■ **Your task**
Here are some records. Copy each one exactly.

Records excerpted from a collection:
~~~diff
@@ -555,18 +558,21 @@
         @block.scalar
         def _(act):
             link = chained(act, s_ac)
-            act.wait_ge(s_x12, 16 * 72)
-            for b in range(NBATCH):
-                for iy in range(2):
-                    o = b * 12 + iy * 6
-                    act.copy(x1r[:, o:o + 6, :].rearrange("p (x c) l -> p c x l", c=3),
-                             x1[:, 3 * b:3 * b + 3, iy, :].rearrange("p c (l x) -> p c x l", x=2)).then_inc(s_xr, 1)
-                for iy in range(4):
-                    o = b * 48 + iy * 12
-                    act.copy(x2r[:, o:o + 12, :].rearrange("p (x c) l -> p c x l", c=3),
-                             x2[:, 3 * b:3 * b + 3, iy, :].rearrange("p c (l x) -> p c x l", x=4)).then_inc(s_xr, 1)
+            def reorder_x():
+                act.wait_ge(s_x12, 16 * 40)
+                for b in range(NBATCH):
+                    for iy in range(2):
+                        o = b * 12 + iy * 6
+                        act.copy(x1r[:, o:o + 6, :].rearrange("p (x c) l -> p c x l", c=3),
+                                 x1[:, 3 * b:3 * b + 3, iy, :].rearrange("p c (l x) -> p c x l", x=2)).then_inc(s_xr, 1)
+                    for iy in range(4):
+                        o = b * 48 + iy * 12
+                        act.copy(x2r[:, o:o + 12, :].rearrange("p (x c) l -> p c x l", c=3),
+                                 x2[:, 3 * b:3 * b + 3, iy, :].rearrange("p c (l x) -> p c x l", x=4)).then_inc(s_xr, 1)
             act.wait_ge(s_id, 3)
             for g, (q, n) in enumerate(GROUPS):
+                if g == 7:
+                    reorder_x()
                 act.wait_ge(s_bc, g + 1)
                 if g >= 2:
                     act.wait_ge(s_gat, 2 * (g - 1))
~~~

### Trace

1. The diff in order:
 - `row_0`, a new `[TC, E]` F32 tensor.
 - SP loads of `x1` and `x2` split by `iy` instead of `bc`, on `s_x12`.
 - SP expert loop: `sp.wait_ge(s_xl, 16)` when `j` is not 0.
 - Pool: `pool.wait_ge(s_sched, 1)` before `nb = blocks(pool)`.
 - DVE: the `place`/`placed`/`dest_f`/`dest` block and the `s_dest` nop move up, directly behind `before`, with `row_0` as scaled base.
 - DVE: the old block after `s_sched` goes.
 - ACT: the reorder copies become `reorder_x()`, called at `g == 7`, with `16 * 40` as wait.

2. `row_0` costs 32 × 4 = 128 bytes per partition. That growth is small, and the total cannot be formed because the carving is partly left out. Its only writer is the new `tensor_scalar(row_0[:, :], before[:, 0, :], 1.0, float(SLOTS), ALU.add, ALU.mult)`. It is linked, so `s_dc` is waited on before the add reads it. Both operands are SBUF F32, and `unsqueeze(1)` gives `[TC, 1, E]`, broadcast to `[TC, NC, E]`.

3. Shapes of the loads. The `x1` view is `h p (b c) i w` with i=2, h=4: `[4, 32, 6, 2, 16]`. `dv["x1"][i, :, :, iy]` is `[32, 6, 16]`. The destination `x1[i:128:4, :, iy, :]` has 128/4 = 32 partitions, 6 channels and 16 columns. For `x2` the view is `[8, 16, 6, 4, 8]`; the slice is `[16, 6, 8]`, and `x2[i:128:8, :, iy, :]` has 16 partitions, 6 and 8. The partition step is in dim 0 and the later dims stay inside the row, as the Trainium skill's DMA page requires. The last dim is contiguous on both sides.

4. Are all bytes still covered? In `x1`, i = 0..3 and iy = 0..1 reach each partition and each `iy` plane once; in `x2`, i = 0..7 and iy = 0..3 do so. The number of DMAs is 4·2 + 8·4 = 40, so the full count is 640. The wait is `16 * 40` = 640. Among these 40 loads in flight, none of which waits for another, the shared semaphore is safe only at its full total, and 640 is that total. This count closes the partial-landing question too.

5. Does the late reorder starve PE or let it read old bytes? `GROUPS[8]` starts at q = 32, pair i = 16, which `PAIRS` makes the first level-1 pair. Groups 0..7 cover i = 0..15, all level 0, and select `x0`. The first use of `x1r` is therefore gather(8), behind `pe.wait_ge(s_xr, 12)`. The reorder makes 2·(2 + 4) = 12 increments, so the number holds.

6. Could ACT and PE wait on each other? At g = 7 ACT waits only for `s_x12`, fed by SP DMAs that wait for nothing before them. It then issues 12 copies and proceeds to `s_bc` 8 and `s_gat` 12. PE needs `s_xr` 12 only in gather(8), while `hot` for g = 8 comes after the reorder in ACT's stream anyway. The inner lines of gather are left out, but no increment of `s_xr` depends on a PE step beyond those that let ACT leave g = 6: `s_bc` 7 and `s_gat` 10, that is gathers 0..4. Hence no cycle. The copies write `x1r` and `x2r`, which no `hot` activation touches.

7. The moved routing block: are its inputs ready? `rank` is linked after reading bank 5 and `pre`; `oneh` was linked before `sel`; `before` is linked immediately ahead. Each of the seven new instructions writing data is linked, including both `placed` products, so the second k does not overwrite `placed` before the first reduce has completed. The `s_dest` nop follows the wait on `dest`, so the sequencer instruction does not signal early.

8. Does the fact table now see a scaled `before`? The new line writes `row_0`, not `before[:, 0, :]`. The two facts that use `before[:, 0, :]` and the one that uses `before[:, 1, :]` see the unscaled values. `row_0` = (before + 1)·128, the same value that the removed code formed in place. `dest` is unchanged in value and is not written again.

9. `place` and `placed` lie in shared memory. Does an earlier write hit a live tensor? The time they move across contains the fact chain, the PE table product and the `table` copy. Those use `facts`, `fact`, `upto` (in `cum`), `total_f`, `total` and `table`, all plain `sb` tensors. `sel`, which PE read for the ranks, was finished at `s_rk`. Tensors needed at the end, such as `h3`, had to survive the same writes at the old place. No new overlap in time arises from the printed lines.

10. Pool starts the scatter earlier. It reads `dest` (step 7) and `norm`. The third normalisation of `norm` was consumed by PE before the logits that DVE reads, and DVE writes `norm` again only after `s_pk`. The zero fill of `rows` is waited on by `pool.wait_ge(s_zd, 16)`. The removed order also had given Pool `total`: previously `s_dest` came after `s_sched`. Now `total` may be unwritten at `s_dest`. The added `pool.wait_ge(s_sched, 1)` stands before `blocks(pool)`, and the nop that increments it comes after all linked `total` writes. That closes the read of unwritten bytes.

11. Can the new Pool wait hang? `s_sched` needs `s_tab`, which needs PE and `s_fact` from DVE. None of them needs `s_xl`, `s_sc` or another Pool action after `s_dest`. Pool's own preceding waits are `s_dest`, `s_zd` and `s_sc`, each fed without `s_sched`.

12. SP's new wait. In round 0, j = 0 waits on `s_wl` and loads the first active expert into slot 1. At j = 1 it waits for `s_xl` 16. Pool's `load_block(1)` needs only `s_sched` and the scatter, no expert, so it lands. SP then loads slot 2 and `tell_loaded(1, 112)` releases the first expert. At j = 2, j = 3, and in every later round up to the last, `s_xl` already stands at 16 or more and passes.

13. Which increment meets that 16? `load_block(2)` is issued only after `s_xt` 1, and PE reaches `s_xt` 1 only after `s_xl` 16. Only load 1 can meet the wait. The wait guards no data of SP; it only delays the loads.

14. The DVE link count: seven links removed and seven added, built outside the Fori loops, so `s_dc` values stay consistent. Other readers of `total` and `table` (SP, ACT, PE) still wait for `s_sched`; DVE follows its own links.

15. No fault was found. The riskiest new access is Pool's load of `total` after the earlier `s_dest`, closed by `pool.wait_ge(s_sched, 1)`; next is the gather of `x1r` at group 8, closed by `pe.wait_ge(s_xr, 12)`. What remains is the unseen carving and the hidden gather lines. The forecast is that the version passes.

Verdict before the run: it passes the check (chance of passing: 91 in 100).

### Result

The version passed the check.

■ **Task solution**
~~~diff
@@ -555,18 +558,21 @@
         @block.scalar
         def _(act):
             link = chained(act, s_ac)
-            act.wait_ge(s_x12, 16 * 72)
-            for b in range(NBATCH):
-                for iy in range(2):
-                    o = b * 12 + iy * 6
-                    act.copy(x1r[:, o:o + 6, :].rearrange("p (x c) l -> p c x l", c=3),
-                             x1[:, 3 * b:3 * b + 3, iy, :].rearrange("p c (l x) -> p c x l", x=2)).then_inc(s_xr, 1)
-                for iy in range(4):
-                    o = b * 48 + iy * 12
-                    act.copy(x2r[:, o:o + 12, :].rearrange("p (x c) l -> p c x l", c=3),
-                             x2[:, 3 * b:3 * b + 3, iy, :].rearrange("p c (l x) -> p c x l", x=4)).then_inc(s_xr, 1)
+            def reorder_x():
+                act.wait_ge(s_x12, 16 * 40)
+                for b in range(NBATCH):
+                    for iy in range(2):
+                        o = b * 12 + iy * 6
+                        act.copy(x1r[:, o:o + 6, :].rearrange("p (x c) l -> p c x l", c=3),
+                                 x1[:, 3 * b:3 * b + 3, iy, :].rearrange("p c (l x) -> p c x l", x=2)).then_inc(s_xr, 1)
+                    for iy in range(4):
+                        o = b * 48 + iy * 12
+                        act.copy(x2r[:, o:o + 12, :].rearrange("p (x c) l -> p c x l", c=3),
+                                 x2[:, 3 * b:3 * b + 3, iy, :].rearrange("p c (l x) -> p c x l", x=4)).then_inc(s_xr, 1)
             act.wait_ge(s_id, 3)
             for g, (q, n) in enumerate(GROUPS):
+                if g == 7:
+                    reorder_x()
                 act.wait_ge(s_bc, g + 1)
                 if g >= 2:
                     act.wait_ge(s_gat, 2 * (g - 1))
~~~

### Trace

1. The diff in order:
 - `row_0`, a new `[TC, E]` F32 tensor.
 - SP loads of `x1` and `x2` split by `iy` instead of `bc`, on `s_x12`.
 - SP expert loop: `sp.wait_ge(s_xl, 16)` when `j` is not 0.
 - Pool: `pool.wait_ge(s_sched, 1)` before `nb = blocks(pool)`.
 - DVE: the `place`/`placed`/`dest_f`/`dest` block and the `s_dest` nop move up, directly behind `before`, with `row_0` as scaled base.
 - DVE: the old block after `s_sched` goes.
 - ACT: the reorder copies become `reorder_x()`, called at `g == 7`, with `16 * 40` as wait.

2. `row_0` costs 32 × 4 = 128 bytes per partition. That growth is small, and the total cannot be formed because the carving is partly left out. Its only writer is the new `tensor_scalar(row_0[:, :], before[:, 0, :], 1.0, float(SLOTS), ALU.add, ALU.mult)`. It is linked, so `s_dc` is waited on before the add reads it. Both operands are SBUF F32, and `unsqueeze(1)` gives `[TC, 1, E]`, broadcast to `[TC, NC, E]`.

3. Shapes of the loads. The `x1` view is `h p (b c) i w` with i=2, h=4: `[4, 32, 6, 2, 16]`. `dv["x1"][i, :, :, iy]` is `[32, 6, 16]`. The destination `x1[i:128:4, :, iy, :]` has 128/4 = 32 partitions, 6 channels and 16 columns. For `x2` the view is `[8, 16, 6, 4, 8]`; the slice is `[16, 6, 8]`, and `x2[i:128:8, :, iy, :]` has 16 partitions, 6 and 8. The partition step is in dim 0 and the later dims stay inside the row, as the Trainium skill's DMA page requires. The last dim is contiguous on both sides.

4. Are all bytes still covered? In `x1`, i = 0..3 and iy = 0..1 reach each partition and each `iy` plane once; in `x2`, i = 0..7 and iy = 0..3 do so. The number of DMAs is 4·2 + 8·4 = 40, so the full count is 640. The wait is `16 * 40` = 640. Among these 40 loads in flight, none of which waits for another, the shared semaphore is safe only at its full total, and 640 is that total. This count closes the partial-landing question too.

5. Does the late reorder starve PE or let it read old bytes? `GROUPS[8]` starts at q = 32, pair i = 16, which `PAIRS` makes the first level-1 pair. Groups 0..7 cover i = 0..15, all level 0, and select `x0`. The first use of `x1r` is therefore gather(8), behind `pe.wait_ge(s_xr, 12)`. The reorder makes 2·(2 + 4) = 12 increments, so the number holds.

6. Could ACT and PE wait on each other? At g = 7 ACT waits only for `s_x12`, fed by SP DMAs that wait for nothing before them. It then issues 12 copies and proceeds to `s_bc` 8 and `s_gat` 12. PE needs `s_xr` 12 only in gather(8), while `hot` for g = 8 comes after the reorder in ACT's stream anyway. The inner lines of gather are left out, but no increment of `s_xr` depends on a PE step beyond those that let ACT leave g = 6: `s_bc` 7 and `s_gat` 10, that is gathers 0..4. Hence no cycle. The copies write `x1r` and `x2r`, which no `hot` activation touches.

7. The moved routing block: are its inputs ready? `rank` is linked after reading bank 5 and `pre`; `oneh` was linked before `sel`; `before` is linked immediately ahead. Each of the seven new instructions writing data is linked, including both `placed` products, so the second k does not overwrite `placed` before the first reduce has completed. The `s_dest` nop follows the wait on `dest`, so the sequencer instruction does not signal early.

8. Does the fact table now see a scaled `before`? The new line writes `row_0`, not `before[:, 0, :]`. The two facts that use `before[:, 0, :]` and the one that uses `before[:, 1, :]` see the unscaled values. `row_0` = (before + 1)·128, the same value that the removed code formed in place. `dest` is unchanged in value and is not written again.

9. `place` and `placed` lie in shared memory. Does an earlier write hit a live tensor? The time they move across contains the fact chain, the PE table product and the `table` copy. Those use `facts`, `fact`, `upto` (in `cum`), `total_f`, `total` and `table`, all plain `sb` tensors. `sel`, which PE read for the ranks, was finished at `s_rk`. Tensors needed at the end, such as `h3`, had to survive the same writes at the old place. No new overlap in time arises from the printed lines.

10. Pool starts the scatter earlier. It reads `dest` (step 7) and `norm`. The third normalisation of `norm` was consumed by PE before the logits that DVE reads, and DVE writes `norm` again only after `s_pk`. The zero fill of `rows` is waited on by `pool.wait_ge(s_zd, 16)`. The removed order also had given Pool `total`: previously `s_dest` came after `s_sched`. Now `total` may be unwritten at `s_dest`. The added `pool.wait_ge(s_sched, 1)` stands before `blocks(pool)`, and the nop that increments it comes after all linked `total` writes. That closes the read of unwritten bytes.

11. Can the new Pool wait hang? `s_sched` needs `s_tab`, which needs PE and `s_fact` from DVE. None of them needs `s_xl`, `s_sc` or another Pool action after `s_dest`. Pool's own preceding waits are `s_dest`, `s_zd` and `s_sc`, each fed without `s_sched`.

12. SP's new wait. In round 0, j = 0 waits on `s_wl` and loads the first active expert into slot 1. At j = 1 it waits for `s_xl` 16. Pool's `load_block(1)` needs only `s_sched` and the scatter, no expert, so it lands. SP then loads slot 2 and `tell_loaded(1, 112)` releases the first expert. At j = 2, j = 3, and in every later round up to the last, `s_xl` already stands at 16 or more and passes.

13. Which increment meets that 16? `load_block(2)` is issued only after `s_xt` 1, and PE reaches `s_xt` 1 only after `s_xl` 16. Only load 1 can meet the wait. The wait guards no data of SP; it only delays the loads.

14. The DVE link count: seven links removed and seven added, built outside the Fori loops, so `s_dc` values stay consistent. Other readers of `total` and `table` (SP, ACT, PE) still wait for `s_sched`; DVE follows its own links.

15. No fault was found. The riskiest new access is Pool's load of `total` after the earlier `s_dest`, closed by `pool.wait_ge(s_sched, 1)`; next is the gather of `x1r` at group 8, closed by `pe.wait_ge(s_xr, 12)`. What remains is the unseen carving and the hidden gather lines. The forecast is that the version passes.

Verdict before the run: it passes the check (chance of passing: 91 in 100).

### Result

The version passed the check.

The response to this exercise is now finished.